Things are changing. Really, I am changing. Every day I understand that I am less likely to double my years on this earth than ever before. I didn’t think about this in my twenties and thirties. In those days, long-term thinking meant thinking about what I would do over the weekend.
Now, however, I am thinking about what life will be like for those I love after I am gone. What will they do? How will they think? What will they teach my grandchildren and great grandchildren? What kind of world will it be? What moral questions will they encounter? What will be their economic reality?
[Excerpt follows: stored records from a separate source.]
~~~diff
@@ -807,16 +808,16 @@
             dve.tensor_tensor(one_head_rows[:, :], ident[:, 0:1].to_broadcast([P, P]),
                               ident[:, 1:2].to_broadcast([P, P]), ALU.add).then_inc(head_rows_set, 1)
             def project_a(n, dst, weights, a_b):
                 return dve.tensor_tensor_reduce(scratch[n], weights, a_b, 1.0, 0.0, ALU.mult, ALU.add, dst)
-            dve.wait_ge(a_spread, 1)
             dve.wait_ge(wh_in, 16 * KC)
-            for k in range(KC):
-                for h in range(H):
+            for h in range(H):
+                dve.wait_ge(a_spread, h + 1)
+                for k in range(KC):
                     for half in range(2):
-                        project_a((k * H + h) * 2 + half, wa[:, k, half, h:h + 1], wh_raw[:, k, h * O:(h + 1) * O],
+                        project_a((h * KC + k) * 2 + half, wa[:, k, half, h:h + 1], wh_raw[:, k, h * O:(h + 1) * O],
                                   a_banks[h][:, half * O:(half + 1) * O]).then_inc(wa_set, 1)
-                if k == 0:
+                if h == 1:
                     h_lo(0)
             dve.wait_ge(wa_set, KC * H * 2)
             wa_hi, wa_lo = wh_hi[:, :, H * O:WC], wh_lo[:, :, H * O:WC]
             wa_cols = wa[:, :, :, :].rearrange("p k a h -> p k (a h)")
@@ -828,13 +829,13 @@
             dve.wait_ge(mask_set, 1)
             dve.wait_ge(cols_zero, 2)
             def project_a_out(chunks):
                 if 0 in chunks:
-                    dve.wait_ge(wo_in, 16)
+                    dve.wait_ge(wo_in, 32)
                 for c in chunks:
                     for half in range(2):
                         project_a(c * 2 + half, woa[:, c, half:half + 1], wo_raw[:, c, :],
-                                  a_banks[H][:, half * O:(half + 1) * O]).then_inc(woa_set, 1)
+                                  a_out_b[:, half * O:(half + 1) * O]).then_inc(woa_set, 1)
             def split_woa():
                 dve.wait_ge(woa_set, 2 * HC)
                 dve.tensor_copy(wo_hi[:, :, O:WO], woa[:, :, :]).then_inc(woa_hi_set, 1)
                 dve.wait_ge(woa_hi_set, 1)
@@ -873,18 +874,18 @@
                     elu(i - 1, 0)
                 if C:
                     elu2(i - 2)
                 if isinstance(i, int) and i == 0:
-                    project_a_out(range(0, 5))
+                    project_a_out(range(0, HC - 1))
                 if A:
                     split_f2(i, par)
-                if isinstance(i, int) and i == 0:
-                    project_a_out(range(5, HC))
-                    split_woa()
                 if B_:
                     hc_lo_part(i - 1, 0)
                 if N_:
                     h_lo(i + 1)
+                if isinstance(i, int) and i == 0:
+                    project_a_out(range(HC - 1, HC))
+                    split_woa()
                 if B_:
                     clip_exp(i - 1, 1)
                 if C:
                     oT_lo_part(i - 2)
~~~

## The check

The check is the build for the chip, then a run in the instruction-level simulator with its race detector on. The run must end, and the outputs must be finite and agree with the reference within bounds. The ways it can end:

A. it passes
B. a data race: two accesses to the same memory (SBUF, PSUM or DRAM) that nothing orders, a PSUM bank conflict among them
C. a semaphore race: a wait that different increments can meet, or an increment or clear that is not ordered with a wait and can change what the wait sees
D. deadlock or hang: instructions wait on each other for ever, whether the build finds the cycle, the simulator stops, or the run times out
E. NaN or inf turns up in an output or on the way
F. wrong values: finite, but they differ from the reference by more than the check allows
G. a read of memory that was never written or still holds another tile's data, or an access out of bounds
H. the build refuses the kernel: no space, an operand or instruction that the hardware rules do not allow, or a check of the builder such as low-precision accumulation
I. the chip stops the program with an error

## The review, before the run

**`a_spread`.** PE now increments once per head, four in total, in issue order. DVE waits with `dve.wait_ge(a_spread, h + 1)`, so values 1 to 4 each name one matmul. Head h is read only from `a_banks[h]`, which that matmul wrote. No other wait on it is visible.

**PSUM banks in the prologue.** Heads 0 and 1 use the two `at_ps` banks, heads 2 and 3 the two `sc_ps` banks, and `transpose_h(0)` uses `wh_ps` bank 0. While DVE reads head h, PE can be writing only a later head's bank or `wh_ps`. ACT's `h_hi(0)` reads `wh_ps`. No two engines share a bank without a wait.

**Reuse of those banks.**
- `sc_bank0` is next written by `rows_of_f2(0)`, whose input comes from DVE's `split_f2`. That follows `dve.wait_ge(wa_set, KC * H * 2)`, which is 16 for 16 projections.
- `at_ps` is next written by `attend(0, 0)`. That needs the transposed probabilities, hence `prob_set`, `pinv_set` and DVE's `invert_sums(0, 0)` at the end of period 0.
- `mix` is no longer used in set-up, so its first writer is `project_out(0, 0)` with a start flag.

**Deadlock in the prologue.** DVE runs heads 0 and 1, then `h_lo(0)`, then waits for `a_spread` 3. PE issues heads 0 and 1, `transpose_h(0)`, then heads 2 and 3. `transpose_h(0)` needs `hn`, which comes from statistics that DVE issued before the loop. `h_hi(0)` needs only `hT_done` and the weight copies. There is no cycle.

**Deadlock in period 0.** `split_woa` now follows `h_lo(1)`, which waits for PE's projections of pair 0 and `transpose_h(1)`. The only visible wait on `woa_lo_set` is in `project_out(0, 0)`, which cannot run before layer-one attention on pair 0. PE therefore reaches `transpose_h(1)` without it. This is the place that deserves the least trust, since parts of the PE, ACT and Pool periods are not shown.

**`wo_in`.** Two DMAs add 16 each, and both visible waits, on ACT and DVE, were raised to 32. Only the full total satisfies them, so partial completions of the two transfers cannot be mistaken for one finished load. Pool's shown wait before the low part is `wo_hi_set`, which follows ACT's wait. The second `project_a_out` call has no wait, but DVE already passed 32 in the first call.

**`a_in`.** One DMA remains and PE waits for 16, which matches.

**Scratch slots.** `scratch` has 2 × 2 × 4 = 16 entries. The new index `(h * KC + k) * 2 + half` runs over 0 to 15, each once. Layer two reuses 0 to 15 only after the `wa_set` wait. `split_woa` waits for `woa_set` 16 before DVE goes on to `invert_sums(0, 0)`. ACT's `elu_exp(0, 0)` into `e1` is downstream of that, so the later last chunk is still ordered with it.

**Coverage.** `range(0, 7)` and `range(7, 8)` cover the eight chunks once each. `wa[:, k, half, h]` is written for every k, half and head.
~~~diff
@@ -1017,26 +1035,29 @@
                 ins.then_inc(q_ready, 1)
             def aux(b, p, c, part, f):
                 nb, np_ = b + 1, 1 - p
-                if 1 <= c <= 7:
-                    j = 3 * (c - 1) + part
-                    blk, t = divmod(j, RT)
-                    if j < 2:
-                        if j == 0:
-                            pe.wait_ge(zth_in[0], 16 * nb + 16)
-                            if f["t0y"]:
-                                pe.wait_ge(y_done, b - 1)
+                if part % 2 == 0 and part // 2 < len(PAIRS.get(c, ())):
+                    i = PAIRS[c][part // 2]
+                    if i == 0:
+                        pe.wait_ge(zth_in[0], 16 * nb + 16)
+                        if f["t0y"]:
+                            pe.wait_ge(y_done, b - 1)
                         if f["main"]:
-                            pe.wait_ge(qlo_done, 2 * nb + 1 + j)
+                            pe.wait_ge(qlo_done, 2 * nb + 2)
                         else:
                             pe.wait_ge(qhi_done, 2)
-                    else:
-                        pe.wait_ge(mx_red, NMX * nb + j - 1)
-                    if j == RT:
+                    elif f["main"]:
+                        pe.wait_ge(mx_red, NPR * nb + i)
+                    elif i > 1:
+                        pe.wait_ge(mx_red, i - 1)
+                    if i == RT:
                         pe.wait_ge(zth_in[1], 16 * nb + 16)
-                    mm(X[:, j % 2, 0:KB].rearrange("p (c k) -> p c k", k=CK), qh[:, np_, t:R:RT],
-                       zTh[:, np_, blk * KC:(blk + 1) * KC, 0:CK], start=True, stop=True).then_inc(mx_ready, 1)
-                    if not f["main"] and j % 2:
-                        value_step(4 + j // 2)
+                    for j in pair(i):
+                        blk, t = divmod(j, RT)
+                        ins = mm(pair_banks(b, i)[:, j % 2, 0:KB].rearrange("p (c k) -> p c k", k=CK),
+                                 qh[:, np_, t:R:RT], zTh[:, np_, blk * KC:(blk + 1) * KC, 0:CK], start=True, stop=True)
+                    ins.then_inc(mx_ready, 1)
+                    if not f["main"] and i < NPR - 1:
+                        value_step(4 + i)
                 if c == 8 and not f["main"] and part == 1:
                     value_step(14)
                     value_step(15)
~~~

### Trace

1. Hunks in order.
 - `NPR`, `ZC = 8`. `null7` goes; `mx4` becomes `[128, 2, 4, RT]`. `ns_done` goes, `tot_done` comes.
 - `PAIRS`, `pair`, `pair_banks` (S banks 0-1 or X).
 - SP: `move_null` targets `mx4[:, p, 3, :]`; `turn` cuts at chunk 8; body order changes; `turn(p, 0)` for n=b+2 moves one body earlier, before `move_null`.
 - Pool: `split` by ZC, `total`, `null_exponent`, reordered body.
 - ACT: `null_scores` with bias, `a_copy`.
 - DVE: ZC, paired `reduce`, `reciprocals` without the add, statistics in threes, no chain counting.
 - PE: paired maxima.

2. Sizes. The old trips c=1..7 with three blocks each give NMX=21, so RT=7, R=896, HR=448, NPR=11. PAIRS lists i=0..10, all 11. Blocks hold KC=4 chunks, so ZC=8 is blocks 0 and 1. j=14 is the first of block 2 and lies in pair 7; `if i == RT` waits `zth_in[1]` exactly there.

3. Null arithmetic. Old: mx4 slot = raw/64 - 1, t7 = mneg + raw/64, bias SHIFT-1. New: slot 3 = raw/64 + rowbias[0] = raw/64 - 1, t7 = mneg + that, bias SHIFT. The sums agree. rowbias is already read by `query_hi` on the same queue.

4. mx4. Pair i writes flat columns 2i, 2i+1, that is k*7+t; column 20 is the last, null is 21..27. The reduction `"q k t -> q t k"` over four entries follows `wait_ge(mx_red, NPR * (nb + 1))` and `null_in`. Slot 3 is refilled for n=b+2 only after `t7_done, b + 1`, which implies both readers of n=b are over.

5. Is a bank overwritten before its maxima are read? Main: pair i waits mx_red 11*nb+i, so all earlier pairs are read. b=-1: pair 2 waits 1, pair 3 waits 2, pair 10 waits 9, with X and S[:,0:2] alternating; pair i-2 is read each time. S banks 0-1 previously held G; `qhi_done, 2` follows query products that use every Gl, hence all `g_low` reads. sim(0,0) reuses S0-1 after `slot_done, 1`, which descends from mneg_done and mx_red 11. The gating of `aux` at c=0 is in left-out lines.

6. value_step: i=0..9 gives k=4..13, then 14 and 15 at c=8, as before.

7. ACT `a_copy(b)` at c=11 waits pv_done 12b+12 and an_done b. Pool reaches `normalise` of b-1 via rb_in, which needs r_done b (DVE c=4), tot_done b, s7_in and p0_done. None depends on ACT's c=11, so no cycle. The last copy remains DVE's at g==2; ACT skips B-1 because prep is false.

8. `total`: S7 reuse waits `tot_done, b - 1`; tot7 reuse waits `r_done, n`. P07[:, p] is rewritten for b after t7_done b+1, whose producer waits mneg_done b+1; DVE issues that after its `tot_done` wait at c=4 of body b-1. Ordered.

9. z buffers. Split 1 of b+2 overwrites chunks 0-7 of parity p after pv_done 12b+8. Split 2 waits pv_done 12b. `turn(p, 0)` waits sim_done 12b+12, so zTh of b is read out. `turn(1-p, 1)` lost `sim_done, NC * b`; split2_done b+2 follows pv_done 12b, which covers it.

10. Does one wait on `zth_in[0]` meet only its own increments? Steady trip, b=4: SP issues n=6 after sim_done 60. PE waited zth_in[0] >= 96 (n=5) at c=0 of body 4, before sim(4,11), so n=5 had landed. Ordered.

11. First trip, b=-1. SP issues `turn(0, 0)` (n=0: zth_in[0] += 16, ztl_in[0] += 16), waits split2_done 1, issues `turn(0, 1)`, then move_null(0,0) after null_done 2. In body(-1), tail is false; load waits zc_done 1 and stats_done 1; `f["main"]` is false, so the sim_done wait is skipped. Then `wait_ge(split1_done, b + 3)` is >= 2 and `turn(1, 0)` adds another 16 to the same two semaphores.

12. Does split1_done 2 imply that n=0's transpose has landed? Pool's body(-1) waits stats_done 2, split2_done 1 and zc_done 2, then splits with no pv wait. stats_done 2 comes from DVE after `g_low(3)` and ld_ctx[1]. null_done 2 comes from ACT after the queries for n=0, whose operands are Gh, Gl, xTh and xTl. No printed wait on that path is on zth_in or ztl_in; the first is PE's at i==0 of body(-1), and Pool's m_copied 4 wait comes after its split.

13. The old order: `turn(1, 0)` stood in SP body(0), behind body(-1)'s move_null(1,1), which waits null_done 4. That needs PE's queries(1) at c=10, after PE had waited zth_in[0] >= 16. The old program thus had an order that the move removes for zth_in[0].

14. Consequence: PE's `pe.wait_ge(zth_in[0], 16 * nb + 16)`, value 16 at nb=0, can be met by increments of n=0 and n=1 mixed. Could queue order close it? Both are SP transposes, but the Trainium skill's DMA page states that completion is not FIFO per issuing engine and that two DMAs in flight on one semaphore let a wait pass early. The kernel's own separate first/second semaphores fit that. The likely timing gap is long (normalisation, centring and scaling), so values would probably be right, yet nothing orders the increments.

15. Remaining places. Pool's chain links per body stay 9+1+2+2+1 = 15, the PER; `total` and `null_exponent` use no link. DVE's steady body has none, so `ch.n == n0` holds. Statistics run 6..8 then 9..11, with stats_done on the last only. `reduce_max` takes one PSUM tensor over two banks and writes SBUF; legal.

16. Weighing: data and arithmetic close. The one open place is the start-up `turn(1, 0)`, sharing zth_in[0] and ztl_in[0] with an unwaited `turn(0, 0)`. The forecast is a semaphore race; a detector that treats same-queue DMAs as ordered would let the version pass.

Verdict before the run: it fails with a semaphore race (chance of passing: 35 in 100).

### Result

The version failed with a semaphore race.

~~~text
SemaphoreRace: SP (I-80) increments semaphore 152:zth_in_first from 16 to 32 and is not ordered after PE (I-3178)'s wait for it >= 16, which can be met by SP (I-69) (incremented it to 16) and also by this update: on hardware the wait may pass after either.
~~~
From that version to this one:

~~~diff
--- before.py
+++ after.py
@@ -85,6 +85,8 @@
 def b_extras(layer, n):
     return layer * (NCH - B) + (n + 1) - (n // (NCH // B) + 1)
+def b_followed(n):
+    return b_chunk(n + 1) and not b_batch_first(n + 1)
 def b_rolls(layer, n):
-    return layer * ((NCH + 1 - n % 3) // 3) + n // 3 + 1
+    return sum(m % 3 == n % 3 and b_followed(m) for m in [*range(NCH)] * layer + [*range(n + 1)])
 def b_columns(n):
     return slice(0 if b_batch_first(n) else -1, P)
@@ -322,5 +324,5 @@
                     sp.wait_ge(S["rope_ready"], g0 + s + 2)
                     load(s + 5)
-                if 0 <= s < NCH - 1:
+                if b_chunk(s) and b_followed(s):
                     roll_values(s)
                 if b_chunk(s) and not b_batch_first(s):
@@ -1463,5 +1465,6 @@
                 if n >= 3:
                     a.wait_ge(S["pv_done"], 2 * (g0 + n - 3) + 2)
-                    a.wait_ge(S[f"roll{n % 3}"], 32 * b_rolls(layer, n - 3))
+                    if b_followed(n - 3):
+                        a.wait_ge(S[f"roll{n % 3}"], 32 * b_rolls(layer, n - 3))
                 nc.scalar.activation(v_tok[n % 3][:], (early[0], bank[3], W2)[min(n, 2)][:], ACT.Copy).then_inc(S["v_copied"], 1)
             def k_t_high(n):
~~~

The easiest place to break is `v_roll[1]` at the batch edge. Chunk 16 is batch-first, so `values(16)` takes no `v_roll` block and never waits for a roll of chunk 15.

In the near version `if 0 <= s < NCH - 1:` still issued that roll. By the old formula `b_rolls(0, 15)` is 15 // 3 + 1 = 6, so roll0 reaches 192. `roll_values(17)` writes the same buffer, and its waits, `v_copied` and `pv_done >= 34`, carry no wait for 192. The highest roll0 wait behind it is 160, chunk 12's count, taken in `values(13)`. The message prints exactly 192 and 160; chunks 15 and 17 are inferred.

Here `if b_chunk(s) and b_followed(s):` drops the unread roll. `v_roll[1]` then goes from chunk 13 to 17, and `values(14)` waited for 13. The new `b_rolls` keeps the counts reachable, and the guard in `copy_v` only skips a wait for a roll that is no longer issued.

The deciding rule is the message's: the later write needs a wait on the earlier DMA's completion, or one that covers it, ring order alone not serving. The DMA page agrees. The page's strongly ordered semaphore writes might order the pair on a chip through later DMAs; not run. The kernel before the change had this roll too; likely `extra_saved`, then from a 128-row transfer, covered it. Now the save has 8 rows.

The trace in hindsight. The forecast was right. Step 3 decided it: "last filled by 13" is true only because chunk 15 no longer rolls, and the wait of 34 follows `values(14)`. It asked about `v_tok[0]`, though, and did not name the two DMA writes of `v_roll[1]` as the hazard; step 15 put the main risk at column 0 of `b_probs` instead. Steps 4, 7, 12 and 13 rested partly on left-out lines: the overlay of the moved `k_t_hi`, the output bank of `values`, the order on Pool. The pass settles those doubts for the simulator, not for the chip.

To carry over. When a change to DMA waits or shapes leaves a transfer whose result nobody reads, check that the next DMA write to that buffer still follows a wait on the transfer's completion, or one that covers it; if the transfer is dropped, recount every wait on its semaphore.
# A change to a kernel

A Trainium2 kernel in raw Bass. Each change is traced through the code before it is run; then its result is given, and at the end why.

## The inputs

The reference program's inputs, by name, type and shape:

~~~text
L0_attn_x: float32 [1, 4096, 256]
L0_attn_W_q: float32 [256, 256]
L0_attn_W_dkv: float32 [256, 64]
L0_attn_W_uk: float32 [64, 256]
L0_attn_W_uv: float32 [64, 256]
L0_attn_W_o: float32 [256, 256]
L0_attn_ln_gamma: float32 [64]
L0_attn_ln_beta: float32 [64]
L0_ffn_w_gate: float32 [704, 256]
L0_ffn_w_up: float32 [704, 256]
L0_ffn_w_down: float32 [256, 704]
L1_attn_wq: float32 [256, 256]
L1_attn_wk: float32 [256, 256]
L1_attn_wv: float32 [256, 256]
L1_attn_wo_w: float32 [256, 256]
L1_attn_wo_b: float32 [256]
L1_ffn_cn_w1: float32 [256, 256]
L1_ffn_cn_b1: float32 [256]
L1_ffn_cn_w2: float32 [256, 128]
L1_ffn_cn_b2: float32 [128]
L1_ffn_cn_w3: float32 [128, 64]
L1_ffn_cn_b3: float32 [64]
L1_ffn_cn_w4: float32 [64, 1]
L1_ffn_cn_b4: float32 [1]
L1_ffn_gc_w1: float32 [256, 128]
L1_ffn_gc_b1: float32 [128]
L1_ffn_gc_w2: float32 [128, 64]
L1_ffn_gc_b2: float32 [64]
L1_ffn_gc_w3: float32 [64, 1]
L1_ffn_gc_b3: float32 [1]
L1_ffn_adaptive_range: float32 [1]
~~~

Questions like these bombard my mind like never before, and the barrage causes me to think, to think about investing and leaving a legacy. Such thinking naturally affects how I raise my children, and it causes me to wrestle with two inescapable truths.
First, I wrestle with the fact that I will invest in my children either intentionally or haphazardly. While there is a financial component to the subject of investing, there is a broader way to understand the term. Beyond making investments with our money, I will make investments with my time. I will make investments with my talents and my words. All of these investments are part of the legacy I leave to those I love.

As parents, we understand that one incredible responsibility we have is to make decisions for our children as we equip them to make their own decisions as adults. Consequently, one massive way we invest in our children that will greatly impact the future is our educational choices. In the span of one school year, students spend around 1260 hours in school. For over 1200 hours they will be taught by someone, and they will be taught something.

The theology, morality, and core values of the teacher will be the theology, morality, and core values of the classroom, a classroom where your child will spend more than 1200 hours. How much influence can one exert in that amount of time?

In addition, the theology, morality, and core values of the curriculum will supply the raw material of instruction for the student. That means the deepest beliefs of authors you will never meet and curriculum committees you may or may not know make a deep impact on each student, as they interact with the material for over 1200 hours.

As Christian parents, we dare not approach this lightly. It is critically important that we develop strategic partnerships with educations, partnerships were both parents and schools have the same values and share the same goals.

The sheer importance of this leads me to consider a second inescapable truth. We find it in the words of Jesus recorded in Luke 6:40. There, Jesus tells us, “A disciple (student) is not above his teacher, but everyone when he is fully trained will be like his teacher.” This verse teaches us that one massive outcome of education is imitation. In small and large ways, the student will become like the ones they have spent over 1200 hours with.

I was reminded of the power of this recently. One requirement for my doctrinal studies was a one-year mentorship with my major professor, Dr. John Hammett. Every week I sat in his office as we discussed the history of theology as well as large doses of practical ministry. Outside of this time, I had massive amounts of reading that he assigned each week. He especially loved to teach about the doctrine of the church and its importance in the Christian life, so we spent a great deal of time reading and discussing the subject. I confess as I went through this phase of the program I thought that I was fulfilling a requirement. Don’t get me wrong, I was glad to do it, but I did not fully understand the long-range implication.

That all changed a few weeks ago. I was leading a congregation through what the Bible says about the church. I was making an impassioned appeal about the importance of the church for a healthy Christian life. As soon as I finished, a thought came to my mind. “I sounded an awful lot like Dr. Hammett tonight.” I immediately understood what had happened. Over time his convictions about the church had somehow become my convictions. The disciple was becoming like the teacher.

This process is happening every day at our school. It is this understanding that shapes how we approach teaching. It shapes, for example, the kind of teachers we hire. As a school, we look for teachers who are pursuing a calling and not just looking for a job. If someone is looking for a job, they can look elsewhere. If someone is called by God to invest more than 1200 hours per year to shape the next generation, they are CLA material.

This also affects the kind of teaching we must do. We understand that we are accountable to God for every minute of those 1200 hours. We must, therefore, work with focused excellence. We are focused on transformational, whole-person education. We are focused on giving our best. We are focused on investing. We are focused on leaving a legacy. We are focused, because we know we are accountable to God.

As a parent, I am glad to invest in my children through the ministry of CLA. I believe it will be a legacy that will affect generations of Arnolds for the good. I am also thrilled you have joined us on this journey!